Used to build random structures. Given a set of input coordinates, this function attempts to add a new particle.

Parameters
  • trial_coordinates (np.array( float * unit.angstrom ( length = 3 ) )) – Positions for a particle

  • move_direction (int) – Cartesian direction in which we will attempt a particle placement, where: x=0, y=1, z=2.

  • distance – Current distance between the trial coordinates for the particle this function is positioning and the particle that it is branched from (bonded to).

  • bond_length – The distance to step before placing a new particle.

  • finish_bond – Logical variable determining how we will update the coordinates for this particle, default = False. If set to “True”, the “move” length will be the difference between “distance” and “bond_length”.

Returns

  • trial_coordinates (np.array( float * unit.angstrom (length=3) )) - Updated positions for the particle.

cg_openmm.utilities.random_builder.get_random_positions(cgmodel, max_attempts=1000, use_library=False, high_energy=False, low_energy=False, generate_library=False)[source]

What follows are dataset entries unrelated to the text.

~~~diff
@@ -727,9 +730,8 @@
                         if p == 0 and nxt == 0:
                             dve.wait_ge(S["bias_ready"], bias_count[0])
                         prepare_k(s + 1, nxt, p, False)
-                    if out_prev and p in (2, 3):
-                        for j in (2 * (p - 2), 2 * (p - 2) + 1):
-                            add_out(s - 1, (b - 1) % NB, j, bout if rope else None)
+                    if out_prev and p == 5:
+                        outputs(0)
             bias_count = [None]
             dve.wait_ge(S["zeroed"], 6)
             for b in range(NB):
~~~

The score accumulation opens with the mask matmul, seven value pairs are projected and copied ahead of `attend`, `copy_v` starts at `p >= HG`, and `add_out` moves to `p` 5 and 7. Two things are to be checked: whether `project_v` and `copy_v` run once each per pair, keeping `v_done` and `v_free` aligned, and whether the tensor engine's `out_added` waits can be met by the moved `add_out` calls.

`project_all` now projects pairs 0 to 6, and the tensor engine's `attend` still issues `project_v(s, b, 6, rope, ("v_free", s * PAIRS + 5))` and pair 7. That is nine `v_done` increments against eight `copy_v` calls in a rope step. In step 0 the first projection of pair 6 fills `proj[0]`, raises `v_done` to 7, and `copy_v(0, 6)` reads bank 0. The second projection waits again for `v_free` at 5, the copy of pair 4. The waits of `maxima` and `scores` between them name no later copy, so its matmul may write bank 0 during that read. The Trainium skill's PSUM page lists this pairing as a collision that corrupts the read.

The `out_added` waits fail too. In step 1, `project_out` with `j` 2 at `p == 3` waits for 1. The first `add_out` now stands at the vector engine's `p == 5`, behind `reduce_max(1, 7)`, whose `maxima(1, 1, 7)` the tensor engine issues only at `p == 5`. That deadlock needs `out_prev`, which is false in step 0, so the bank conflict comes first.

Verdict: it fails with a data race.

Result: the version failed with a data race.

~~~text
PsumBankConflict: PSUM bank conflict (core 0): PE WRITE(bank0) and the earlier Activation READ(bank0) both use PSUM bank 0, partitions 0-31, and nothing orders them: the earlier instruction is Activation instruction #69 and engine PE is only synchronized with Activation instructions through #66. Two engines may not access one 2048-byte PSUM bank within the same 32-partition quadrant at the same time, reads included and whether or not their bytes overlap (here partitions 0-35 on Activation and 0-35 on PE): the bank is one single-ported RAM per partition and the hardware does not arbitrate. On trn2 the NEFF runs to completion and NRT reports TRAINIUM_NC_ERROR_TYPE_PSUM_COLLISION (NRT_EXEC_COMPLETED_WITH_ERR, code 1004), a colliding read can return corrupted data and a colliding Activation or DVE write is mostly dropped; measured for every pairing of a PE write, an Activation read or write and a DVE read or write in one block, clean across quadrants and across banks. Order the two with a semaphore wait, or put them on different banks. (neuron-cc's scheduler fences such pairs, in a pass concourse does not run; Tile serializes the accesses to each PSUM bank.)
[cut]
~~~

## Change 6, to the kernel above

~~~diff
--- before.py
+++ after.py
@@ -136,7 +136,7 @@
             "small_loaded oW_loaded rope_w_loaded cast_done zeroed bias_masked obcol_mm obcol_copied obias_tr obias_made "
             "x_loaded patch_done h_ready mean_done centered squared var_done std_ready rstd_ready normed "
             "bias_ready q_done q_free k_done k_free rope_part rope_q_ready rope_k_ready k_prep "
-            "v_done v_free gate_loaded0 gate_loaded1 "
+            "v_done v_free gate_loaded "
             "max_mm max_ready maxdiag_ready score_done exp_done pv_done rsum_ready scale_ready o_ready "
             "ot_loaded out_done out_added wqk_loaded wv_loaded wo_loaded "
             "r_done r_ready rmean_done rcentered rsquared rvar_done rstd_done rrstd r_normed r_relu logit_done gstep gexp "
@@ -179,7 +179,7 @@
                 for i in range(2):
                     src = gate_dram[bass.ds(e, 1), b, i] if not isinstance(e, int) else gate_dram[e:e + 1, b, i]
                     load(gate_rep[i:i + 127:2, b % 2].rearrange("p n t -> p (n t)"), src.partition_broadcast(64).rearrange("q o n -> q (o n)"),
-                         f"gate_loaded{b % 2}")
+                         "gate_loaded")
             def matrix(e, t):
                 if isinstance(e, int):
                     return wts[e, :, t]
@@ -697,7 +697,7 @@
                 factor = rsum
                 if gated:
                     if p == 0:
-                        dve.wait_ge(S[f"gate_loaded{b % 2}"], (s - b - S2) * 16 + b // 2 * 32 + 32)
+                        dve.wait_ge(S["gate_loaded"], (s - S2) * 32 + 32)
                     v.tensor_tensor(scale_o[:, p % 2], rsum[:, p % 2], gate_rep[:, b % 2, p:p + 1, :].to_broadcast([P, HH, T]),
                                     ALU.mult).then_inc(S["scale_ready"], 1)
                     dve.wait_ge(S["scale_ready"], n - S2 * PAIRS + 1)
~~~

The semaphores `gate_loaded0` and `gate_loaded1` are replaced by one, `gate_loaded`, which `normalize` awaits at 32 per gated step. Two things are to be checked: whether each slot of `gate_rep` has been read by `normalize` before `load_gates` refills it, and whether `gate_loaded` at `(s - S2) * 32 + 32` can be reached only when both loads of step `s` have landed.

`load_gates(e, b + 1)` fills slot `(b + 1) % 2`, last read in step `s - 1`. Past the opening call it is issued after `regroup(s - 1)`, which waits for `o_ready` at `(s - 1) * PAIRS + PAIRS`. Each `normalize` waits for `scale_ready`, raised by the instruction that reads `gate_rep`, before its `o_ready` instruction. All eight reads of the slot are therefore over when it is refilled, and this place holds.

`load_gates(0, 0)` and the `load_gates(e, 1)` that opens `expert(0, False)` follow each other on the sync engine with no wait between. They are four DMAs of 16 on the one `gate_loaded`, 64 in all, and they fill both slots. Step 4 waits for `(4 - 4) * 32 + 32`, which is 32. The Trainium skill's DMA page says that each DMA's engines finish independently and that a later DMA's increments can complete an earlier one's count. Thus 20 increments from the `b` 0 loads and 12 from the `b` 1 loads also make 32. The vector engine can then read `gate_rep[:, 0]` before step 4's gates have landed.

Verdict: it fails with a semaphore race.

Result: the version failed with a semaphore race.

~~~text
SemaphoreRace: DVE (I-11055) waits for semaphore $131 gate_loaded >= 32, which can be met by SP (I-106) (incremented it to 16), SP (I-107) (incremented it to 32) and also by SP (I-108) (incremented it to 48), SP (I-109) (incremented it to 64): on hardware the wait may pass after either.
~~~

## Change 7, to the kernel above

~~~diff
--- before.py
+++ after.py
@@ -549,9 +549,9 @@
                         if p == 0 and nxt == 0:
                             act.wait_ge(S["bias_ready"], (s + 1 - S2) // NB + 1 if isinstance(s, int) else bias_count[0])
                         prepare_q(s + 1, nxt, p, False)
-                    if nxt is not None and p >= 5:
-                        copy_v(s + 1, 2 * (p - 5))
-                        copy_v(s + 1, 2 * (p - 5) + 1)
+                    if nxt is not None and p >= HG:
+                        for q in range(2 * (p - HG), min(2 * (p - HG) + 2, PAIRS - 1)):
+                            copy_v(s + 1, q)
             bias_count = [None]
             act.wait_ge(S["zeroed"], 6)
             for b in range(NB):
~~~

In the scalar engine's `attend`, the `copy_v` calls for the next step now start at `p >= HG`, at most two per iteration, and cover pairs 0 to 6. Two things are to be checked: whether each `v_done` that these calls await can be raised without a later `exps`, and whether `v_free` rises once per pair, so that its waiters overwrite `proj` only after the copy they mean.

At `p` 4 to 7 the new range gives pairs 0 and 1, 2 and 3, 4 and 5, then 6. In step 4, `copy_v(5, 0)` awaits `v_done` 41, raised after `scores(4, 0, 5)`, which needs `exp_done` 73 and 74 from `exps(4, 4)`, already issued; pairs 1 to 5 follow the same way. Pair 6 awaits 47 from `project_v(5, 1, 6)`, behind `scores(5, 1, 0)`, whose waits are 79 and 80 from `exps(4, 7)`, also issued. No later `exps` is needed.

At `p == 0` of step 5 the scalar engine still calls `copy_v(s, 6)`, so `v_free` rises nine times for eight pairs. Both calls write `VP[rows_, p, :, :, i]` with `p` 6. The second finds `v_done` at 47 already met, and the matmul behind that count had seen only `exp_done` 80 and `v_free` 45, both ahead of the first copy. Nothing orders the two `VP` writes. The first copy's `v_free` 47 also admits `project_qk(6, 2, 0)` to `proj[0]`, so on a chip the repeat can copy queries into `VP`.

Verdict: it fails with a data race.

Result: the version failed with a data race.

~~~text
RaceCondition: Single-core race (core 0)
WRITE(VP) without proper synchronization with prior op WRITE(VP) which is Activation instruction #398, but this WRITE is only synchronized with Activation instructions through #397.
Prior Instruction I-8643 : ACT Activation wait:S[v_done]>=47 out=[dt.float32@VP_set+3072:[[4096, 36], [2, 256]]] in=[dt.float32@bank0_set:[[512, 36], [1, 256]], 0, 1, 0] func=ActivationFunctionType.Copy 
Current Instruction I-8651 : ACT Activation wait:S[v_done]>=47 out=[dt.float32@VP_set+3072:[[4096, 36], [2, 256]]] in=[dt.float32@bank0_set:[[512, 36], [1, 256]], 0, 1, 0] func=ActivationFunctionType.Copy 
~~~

Assign random positions for all beads in a coarse-grained polymer.

cgmodel: CGModel() class object.

Parameters
  • max_attempts (int) – The maximum number of attempts to generate random positions a coarse grained model with the current parameters, default = 1000

  • use_library – A logical variable determining if a new random structure will be generated, or if an ensemble will be read from the ‘foldamers’ database, default = False

  • use_library – Logical

  • high_energy (Logical) – If set to ‘True’, this function will generate an ensemble of high-energy structures, default = False

  • low_energy (Logical) – If set to ‘True’, this function will generate an ensemble of low-energy structures, default = False

  • generate_library – If set to ‘True’, this function will save the poses that are generated to the ‘foldamers’ ensemble database.

Returns

  • positions ( np.array( float * unit.angstrom ( num_particles x 3 ) ) ) - A set of coarse grained model positions.

cg_openmm.utilities.random_builder.get_structure_from_library(cgmodel, high_energy=False, low_energy=False)[source]

Given a coarse grained model class object, this function retrieves a set of positions for the model from the ‘foldamers’ ensemble library, in: ‘foldamers/ensembles/${backbone_length}_${sidechain_length}_${sidechain_positions}’ If this coarse grained model does not have an ensemble library, an error message will be returned and positions at random with ‘random_positions()’.

cgmodel: CGModel() class object.

Parameters
  • high_energy (Logical) – If set to ‘True’, this function will generate an ensemble of high-energy structures, default = False

  • low_energy (Logical) – If set to ‘True’, this function will generate an ensemble of low-energy structures, default = False

Returns

  • positions ( np.array( float * unit.angstrom ( num_particles x 3 ) ) ) - A set of coarse grained model positions.